California's business climate is often criticized as overregulated and overtaxed and its companies are regularly courted by other states, but Rob Lynch, CEO of Rancho Cordova-based Vision Service Plan, says his company is staying put.
Lynch, admits the state needs an image makeover, but he says its anti-business reputation is more perception than reality.
"The state could do a better job of PR by appearing business-friendly," Lynch said. "It needs to make business people believe that California is a good place to be."
At VSP, growth is humming along despite recession; its eyewear brands have gone global and the core business a 57 million-member vision benefit plan is among the largest in the nation.
VSP is a $3.7 billion company of international reach in a growing health field with a skilled, white-collar workforce.
The not-for-profit's success hasn't gone unnoticed by states looking to lure the company to faraway ZIP codes in Oklahoma City, Phoenix, Dallas or Buffalo by trading on California's reputation as a state unfriendly to business.
"We've been heavily recruited (by other states). The drumbeat's pretty loud," Lynch told The Bee this week.
Lynch remains firm in his commitment to California and the Sacramento area, but other companies have been receptive to the idea of relocating.
Late last month, Ronald Mittelstaedt, CEO of Folsom-based Waste Connections Inc., the Sacramento area's largest publicly traded company, said his firm was considering a move to Texas.
Mittelstaedt declined to be interviewed for this story. But in an earlier Bee story he said: "This is the worst state in the country to do business in," citing a tough business climate and a "dysfunctional" state Legislature.
Changing that perception is the job of people like Brook Taylor, a spokesman at the Governor's Office of Economic Development, or GoED.

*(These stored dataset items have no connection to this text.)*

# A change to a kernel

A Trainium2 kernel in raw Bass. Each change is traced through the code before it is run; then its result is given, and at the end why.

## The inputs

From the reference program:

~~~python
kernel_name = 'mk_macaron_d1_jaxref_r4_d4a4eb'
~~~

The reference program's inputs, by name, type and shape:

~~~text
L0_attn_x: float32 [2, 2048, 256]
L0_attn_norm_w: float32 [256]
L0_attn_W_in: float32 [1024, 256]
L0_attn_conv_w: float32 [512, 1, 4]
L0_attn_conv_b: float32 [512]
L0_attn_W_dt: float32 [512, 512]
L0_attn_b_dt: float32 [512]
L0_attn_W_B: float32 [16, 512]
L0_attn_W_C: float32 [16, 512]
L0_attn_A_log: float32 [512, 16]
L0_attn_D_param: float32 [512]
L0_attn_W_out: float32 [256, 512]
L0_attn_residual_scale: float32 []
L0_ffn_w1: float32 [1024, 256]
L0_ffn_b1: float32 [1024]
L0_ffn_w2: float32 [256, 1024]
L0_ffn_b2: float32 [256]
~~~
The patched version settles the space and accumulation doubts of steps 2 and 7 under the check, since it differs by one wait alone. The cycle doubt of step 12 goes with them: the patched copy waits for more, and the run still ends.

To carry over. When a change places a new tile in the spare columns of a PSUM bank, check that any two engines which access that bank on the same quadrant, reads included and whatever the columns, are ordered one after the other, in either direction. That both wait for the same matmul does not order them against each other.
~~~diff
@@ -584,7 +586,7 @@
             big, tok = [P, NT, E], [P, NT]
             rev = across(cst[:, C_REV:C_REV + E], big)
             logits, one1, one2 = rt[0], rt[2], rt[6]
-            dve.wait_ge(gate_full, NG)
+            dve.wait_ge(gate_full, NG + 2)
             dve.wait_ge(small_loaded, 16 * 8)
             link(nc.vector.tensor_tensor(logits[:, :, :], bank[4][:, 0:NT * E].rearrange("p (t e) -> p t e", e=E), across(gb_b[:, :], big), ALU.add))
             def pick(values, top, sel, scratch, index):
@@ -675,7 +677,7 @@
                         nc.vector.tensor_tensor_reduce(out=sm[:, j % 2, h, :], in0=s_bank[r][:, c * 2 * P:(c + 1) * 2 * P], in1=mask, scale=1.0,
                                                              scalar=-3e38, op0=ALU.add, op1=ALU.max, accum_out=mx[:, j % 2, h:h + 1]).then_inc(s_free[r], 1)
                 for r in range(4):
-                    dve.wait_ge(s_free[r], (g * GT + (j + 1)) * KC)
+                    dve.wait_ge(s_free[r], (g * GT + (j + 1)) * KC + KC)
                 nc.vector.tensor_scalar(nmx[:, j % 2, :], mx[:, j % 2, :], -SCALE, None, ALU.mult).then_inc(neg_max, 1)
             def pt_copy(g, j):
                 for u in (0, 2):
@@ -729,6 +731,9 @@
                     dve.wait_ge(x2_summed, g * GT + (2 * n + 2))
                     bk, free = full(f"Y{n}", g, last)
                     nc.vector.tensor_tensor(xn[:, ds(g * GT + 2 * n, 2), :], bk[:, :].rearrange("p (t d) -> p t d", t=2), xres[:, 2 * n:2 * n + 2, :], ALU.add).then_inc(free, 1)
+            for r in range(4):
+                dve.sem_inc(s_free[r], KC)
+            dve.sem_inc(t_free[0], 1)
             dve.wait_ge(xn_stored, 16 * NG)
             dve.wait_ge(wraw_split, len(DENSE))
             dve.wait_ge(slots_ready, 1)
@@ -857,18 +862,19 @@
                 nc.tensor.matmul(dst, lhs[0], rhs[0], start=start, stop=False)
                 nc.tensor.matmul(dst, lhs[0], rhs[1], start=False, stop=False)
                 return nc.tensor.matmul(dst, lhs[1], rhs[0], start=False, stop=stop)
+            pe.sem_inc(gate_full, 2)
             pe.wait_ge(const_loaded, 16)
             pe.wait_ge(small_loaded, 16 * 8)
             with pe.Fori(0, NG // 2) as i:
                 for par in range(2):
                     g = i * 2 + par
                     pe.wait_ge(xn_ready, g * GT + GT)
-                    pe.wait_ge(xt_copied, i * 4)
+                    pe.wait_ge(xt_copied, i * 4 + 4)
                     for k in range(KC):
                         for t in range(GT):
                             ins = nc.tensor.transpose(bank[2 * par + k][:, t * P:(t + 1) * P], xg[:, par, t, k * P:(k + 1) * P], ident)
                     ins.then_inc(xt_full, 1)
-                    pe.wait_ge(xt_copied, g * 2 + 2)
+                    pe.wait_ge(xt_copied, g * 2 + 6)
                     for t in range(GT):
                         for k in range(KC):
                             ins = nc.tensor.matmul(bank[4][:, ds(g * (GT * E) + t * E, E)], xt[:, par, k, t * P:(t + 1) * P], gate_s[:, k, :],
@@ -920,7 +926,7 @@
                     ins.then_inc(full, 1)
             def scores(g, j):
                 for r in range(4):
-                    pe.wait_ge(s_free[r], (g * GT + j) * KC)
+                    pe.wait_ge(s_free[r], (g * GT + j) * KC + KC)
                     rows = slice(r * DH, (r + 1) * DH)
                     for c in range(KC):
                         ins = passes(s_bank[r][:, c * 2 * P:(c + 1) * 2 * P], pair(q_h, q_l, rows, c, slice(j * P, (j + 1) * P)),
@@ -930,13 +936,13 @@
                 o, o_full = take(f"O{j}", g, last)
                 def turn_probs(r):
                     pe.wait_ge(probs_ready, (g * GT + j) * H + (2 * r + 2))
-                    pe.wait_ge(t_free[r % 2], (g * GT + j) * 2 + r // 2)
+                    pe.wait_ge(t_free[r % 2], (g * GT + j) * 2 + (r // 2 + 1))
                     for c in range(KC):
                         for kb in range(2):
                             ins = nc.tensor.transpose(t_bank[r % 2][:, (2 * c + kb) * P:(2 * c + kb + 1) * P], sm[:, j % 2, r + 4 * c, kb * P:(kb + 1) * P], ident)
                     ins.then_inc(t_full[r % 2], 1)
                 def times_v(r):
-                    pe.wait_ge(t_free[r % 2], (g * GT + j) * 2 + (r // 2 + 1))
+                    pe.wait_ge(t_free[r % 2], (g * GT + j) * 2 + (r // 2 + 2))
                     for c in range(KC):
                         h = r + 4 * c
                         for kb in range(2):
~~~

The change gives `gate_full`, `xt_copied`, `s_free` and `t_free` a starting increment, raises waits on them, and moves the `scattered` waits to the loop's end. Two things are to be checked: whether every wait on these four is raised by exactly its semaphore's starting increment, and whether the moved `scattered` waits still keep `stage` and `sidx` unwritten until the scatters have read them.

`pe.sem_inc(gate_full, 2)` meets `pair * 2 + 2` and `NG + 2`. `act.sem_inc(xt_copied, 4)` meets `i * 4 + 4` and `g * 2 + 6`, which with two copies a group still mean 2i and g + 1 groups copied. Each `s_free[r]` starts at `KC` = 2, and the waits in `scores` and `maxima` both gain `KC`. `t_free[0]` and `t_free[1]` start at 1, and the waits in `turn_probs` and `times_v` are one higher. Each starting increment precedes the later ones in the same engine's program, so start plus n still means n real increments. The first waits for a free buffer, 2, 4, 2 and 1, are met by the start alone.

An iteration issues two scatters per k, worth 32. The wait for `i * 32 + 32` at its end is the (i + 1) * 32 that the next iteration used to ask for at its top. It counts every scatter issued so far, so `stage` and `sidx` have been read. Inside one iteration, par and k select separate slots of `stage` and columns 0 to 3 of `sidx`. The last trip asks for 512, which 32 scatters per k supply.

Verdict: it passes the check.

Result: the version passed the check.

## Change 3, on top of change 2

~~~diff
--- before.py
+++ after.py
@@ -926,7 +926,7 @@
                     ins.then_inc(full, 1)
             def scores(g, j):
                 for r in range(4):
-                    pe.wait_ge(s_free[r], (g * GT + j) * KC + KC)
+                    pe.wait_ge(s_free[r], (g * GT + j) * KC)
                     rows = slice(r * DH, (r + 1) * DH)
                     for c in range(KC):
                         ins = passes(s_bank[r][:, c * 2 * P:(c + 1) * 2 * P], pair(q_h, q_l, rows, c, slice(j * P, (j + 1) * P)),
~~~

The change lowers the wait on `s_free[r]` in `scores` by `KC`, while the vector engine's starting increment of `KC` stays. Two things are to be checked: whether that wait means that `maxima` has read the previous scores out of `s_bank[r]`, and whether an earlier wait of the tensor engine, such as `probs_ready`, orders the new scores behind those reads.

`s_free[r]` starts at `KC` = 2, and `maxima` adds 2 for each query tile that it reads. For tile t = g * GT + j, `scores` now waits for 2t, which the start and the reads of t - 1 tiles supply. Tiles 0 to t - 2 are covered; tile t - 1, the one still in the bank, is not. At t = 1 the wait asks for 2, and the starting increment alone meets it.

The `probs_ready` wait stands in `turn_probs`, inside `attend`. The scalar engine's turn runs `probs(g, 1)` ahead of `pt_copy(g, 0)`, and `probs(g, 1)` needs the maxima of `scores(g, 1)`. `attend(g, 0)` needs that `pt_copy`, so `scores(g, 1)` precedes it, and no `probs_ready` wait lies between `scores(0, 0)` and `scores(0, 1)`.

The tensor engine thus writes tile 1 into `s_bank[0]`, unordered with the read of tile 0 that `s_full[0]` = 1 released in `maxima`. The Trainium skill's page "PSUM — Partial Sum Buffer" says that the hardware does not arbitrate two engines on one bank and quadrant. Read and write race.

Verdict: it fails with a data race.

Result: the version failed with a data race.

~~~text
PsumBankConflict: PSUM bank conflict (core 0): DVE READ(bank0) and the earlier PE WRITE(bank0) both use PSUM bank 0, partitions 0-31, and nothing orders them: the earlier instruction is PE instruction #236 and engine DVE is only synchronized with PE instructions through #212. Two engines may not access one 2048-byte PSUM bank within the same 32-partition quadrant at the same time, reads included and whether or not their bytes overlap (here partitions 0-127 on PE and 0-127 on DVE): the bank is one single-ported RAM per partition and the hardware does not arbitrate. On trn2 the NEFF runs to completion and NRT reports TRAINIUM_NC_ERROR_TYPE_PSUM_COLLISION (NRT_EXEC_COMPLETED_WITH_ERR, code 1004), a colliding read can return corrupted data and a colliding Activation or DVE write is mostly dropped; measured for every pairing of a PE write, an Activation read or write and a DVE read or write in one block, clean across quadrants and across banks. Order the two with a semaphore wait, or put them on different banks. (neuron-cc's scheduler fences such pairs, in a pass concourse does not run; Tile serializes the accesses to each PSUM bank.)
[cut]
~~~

Taylor said California, home to Apple, Google and more than 50 Fortune 500 companies, relies on its competitive advantage to keep and expand existing businesses while attracting and encouraging new firms.
Taylor ticked off a number of enticements, including tax credits for research and development and new markets; tax exemptions for clean technology manufacturing; expansion grants and loan guarantees for small business.
"We offer incentives that save businesses time and money. We're a worldwide leader in high tech, clean tech, venture capital, green tech. We have the tools businesses need to grow. California is still at the forefront," Taylor said.
"But," he added, "we're losing the PR war." Aggressive competition from Texas, Arizona, Nevada and other states, has made California a tough sell.
Some business leaders say that real problems underlie the state's image issues. They say thickets of regulation, taxes and complex legislation are choking off business and chasing away companies.
A stalled economy only adds to the frustration, said Jack Stewart, president of the California Manufacturers & Technology Association.
"California is in two holes: the economy is a big hole we have to climb out of and we're in a big PR hole," he said.
"We need an economic development program to grow revenues and the economy," Stewart said. "Our No. 1 priority need to be to keep what (businesses) we have and don't chase the others out of here. We need somebody in government who'll be a cheerleader for California."